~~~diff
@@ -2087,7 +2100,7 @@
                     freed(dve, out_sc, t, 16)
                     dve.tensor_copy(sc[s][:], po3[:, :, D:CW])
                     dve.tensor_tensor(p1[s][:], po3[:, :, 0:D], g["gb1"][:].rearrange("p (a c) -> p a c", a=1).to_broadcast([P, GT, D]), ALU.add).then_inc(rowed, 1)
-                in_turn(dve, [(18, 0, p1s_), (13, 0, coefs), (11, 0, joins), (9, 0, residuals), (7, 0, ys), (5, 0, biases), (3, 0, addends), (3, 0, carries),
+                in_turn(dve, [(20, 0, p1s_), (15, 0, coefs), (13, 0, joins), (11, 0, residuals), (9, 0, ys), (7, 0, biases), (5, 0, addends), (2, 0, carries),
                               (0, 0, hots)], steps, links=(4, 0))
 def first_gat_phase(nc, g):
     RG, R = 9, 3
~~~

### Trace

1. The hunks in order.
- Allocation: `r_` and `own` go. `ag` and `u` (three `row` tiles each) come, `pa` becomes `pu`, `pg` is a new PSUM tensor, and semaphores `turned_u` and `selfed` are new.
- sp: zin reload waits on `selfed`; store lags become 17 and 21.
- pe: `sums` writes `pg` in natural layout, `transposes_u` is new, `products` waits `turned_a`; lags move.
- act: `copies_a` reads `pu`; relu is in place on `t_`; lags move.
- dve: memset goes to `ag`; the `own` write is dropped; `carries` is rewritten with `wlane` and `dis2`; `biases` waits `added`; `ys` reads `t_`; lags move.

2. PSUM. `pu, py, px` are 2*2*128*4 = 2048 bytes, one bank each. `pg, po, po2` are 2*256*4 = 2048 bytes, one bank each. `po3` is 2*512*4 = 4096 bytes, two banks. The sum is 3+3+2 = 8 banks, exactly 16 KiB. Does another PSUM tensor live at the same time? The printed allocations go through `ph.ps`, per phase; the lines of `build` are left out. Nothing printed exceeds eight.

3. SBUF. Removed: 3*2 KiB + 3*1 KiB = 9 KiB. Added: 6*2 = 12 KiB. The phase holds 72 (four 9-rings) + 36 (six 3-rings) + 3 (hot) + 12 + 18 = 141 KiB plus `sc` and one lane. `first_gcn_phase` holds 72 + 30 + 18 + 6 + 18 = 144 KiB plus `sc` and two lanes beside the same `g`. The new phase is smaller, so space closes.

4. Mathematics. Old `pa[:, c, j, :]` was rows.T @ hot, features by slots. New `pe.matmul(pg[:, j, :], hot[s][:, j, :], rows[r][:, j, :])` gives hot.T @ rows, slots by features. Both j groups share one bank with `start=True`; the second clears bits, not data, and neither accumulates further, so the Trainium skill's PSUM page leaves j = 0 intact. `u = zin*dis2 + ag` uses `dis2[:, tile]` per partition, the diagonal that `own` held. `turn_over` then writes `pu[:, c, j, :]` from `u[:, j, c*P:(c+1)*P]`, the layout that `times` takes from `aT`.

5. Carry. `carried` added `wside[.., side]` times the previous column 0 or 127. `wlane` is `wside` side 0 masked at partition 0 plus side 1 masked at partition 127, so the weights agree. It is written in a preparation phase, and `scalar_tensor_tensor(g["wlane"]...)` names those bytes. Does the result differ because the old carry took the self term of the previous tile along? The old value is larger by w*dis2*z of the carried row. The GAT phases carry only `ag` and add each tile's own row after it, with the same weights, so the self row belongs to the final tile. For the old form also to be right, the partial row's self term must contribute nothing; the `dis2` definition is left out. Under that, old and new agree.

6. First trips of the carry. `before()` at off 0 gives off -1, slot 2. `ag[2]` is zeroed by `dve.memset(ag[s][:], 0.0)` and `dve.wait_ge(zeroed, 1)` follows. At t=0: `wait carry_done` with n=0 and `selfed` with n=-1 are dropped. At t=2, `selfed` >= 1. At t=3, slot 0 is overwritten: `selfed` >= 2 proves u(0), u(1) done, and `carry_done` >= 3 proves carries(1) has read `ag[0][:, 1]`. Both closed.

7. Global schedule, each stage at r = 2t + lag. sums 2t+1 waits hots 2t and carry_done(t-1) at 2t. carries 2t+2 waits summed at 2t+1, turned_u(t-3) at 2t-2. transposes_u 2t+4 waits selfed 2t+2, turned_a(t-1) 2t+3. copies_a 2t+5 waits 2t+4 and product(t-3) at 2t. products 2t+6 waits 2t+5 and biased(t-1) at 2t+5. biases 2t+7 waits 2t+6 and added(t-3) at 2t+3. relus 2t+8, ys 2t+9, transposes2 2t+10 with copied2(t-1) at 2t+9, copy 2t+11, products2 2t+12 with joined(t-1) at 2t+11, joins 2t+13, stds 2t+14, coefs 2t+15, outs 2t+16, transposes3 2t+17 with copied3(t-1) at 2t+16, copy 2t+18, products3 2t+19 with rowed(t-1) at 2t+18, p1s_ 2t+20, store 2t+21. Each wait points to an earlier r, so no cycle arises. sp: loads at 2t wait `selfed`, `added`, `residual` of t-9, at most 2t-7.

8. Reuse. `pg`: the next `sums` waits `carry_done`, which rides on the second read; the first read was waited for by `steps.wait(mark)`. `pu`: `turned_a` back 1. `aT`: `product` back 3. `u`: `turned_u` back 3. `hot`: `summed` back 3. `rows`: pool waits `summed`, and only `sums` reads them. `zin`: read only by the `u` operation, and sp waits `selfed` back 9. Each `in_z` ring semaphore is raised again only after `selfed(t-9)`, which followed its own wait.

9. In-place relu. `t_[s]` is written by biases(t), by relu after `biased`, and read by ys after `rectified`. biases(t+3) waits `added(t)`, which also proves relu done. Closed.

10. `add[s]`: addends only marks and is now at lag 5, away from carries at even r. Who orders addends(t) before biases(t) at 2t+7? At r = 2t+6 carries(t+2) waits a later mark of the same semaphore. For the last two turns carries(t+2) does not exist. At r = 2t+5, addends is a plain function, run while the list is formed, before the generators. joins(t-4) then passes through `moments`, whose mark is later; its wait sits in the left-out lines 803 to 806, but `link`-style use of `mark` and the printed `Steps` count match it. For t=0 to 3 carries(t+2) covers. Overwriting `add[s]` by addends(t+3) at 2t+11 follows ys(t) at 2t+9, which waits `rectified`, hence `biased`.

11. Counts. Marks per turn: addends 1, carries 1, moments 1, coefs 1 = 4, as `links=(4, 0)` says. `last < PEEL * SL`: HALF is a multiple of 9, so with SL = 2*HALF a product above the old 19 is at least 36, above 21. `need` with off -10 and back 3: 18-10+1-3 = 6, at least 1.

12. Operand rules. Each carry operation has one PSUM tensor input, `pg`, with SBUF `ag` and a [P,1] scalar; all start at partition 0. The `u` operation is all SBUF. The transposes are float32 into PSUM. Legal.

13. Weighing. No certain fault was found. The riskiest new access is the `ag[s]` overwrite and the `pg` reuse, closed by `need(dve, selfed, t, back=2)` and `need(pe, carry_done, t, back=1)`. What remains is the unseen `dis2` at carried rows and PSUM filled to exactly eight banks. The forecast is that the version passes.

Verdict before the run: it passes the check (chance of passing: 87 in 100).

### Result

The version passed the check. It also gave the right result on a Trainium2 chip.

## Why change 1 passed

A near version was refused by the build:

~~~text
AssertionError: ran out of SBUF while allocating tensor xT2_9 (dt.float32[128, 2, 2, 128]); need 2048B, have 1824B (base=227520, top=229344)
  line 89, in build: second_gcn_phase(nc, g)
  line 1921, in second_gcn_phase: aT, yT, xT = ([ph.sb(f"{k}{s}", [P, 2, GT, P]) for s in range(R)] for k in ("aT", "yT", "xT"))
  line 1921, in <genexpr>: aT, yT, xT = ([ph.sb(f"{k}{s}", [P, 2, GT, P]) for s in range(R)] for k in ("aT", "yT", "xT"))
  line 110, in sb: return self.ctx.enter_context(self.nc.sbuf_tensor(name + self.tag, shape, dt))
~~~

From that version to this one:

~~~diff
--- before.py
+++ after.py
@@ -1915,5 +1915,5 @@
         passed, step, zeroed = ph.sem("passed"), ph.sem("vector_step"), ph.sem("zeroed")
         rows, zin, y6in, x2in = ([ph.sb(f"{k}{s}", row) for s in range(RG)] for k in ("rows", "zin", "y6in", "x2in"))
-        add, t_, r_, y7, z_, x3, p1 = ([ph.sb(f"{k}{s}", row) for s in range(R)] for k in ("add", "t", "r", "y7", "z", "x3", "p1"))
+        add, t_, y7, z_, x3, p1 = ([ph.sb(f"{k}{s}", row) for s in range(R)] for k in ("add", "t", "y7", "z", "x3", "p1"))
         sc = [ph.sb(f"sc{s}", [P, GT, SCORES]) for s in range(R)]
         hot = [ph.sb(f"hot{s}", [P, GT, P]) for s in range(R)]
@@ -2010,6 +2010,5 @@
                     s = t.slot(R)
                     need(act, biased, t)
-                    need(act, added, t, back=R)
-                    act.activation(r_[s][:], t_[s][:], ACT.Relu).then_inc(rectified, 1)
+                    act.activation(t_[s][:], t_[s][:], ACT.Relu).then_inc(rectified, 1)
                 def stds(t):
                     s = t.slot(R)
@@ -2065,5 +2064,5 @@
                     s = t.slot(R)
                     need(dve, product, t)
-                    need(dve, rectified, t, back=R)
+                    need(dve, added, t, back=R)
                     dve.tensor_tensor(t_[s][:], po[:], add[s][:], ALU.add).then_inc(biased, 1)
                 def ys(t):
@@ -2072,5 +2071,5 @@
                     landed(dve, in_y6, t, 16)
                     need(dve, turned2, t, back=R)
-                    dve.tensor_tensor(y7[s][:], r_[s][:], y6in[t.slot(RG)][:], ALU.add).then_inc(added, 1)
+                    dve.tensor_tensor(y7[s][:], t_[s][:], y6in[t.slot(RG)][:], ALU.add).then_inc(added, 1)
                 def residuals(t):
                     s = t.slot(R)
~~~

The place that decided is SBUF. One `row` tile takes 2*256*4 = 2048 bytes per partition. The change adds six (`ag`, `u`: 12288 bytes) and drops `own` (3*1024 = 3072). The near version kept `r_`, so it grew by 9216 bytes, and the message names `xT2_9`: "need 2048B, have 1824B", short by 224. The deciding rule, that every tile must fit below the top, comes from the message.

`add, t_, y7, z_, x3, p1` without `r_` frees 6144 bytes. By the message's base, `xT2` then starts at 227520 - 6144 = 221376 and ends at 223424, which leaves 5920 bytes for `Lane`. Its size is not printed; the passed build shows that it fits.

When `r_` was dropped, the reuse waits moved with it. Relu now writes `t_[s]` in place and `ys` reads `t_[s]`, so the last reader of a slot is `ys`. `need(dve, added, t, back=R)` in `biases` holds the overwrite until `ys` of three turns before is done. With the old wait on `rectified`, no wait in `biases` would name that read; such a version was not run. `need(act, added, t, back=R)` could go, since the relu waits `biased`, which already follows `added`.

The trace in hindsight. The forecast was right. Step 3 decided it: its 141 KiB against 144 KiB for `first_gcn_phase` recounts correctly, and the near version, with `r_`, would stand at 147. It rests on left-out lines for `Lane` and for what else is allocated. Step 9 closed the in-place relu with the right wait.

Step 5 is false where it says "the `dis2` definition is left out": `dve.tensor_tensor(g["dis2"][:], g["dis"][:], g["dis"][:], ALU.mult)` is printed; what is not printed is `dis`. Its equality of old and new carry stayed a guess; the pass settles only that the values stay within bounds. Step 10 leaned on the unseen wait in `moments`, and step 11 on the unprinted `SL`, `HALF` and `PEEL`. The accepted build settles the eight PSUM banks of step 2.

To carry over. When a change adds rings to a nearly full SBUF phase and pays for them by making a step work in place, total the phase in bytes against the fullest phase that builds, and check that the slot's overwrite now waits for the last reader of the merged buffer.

◆ ◆ ◆

WORK TO BE COMPLETED:
Identify every line above with the string "exactly" in it. Copy those lines.

THE ANSWER:
2. PSUM. `pu, py, px` are 2*2*128*4 = 2048 bytes, one bank each. `pg, po, po2` are 2*256*4 = 2048 bytes, one bank each. `po3` is 2*512*4 = 4096 bytes, two banks. The sum is 3+3+2 = 8 banks, exactly 16 KiB. Does another PSUM tensor live at the same time? The printed allocations go through `ph.ps`, per phase; the lines of `build` are left out. Nothing printed exceeds eight.
13. Weighing. No certain fault was found. The riskiest new access is the `ag[s]` overwrite and the `pg` reuse, closed by `need(dve, selfed, t, back=2)` and `need(pe, carry_done, t, back=1)`. What remains is the unseen `dis2` at carried rows and PSUM filled to exactly eight banks. The forecast is that the version passes.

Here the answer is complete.